Introduction

Ambient particulate matter (PM) has adverse health effects, including all-cause, cardiovascular, and respiratory mortality1. PM is categorized according to the aerodynamic sizes of particles: PM with ≤ 10 μm in aerodynamic diameter (PM10) and PM with ≤ 2.5 μm in aerodynamic diameter (PM2.5). In comparison to PM10, PM2.5 is considered more injurious as the matter can deposit on the deeper surface of the lungs2. PM2.5 is related to the production of inflammatory cytokines and free radicals, leading to detrimental effects on the respiratory system3. Chronic exposure to PM2.5 upregulates the vasoconstrictor pathways and increases cardiac afterload, thereby contributing to left ventricular hypertrophy and myocardial fibrosis4,5. Owing to the adverse effects on both the respiratory and cardiovascular systems, short- and long-term PM2.5 exposure is positively associated with mortality6. Analyzing the effects of PM2.5 components and their sources is crucial for developing effective regulatory measures7. Daellenbach et al. suggested that oxidative stress may play a role in the adverse health effects of PM and that targeting the specific sources of PM may be more effective than controlling the overall PM levels8. Therefore, we analyzed the PM2.5 levels and its components to identify the sources that most significantly affect health.

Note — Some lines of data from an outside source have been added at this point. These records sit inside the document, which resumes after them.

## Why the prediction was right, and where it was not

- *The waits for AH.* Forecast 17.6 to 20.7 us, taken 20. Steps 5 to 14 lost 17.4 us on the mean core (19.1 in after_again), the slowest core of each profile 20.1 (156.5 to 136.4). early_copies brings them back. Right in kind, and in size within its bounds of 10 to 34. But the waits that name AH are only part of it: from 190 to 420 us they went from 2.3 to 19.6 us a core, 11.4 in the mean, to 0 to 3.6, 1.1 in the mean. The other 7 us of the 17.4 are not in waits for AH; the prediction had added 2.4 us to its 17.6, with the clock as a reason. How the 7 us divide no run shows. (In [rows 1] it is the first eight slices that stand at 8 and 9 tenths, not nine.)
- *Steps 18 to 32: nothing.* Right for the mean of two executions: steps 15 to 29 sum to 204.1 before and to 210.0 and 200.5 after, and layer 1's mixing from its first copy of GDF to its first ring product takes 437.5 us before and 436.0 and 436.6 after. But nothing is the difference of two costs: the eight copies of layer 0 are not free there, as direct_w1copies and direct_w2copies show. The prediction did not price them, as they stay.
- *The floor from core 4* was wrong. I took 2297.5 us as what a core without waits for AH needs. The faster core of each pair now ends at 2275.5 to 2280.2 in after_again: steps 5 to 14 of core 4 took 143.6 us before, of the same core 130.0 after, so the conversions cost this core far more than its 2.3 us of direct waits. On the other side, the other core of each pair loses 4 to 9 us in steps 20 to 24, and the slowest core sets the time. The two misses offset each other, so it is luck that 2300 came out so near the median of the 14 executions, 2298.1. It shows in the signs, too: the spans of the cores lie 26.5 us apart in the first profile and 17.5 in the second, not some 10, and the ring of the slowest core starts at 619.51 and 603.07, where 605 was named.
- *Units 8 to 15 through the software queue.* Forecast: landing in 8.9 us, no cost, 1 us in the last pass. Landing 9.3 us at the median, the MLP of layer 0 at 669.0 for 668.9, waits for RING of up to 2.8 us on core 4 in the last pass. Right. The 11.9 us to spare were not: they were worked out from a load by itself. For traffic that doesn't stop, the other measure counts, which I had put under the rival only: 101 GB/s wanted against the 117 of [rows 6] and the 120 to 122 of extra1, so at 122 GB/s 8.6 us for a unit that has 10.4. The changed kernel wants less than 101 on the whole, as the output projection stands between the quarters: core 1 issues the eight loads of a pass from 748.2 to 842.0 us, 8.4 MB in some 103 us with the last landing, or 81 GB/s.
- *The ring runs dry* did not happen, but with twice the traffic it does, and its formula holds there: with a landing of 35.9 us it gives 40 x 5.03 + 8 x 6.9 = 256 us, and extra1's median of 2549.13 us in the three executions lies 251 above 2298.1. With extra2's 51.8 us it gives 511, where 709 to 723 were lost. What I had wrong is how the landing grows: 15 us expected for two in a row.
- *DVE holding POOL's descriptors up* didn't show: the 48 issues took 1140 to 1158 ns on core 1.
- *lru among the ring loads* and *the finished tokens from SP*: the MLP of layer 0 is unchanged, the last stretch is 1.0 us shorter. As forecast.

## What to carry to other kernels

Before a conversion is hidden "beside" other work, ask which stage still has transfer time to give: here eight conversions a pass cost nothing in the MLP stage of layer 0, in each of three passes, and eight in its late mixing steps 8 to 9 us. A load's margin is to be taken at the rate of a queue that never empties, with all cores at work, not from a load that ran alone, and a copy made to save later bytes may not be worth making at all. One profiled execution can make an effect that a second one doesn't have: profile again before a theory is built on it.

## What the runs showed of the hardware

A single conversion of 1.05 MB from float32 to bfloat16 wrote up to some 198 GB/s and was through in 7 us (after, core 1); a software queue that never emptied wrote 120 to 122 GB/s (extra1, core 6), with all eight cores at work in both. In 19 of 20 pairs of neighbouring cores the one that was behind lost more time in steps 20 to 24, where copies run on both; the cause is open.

Air pollution has a delayed effect on mortality, and lag models have been employed to identify the association between PM2.5 exposure and mortality. In a distributed lag model study conducted across 10 cities in the United States of America (USA), cardiovascular deaths were affected by same-day pollution, while respiratory deaths were affected by pollution on previous days9. Similarly, chronic pulmonary obstructive disease-related hospital visits were associated with PM2.5 levels measured 1 or 2 days prior10. However, the study by Kim et al. demonstrated that cardiovascular deaths were affected by previous exposure to air pollution, while respiratory deaths were affected by air pollution on the same day11. These discrepancies may be attributed to regional variations in PM2.5 composition and different susceptibilities across study populations. Per previous studies that investigated the association between PM2.5 exposure and mortality, we also considered the lagged effects of PM2.5 on mortality outcomes.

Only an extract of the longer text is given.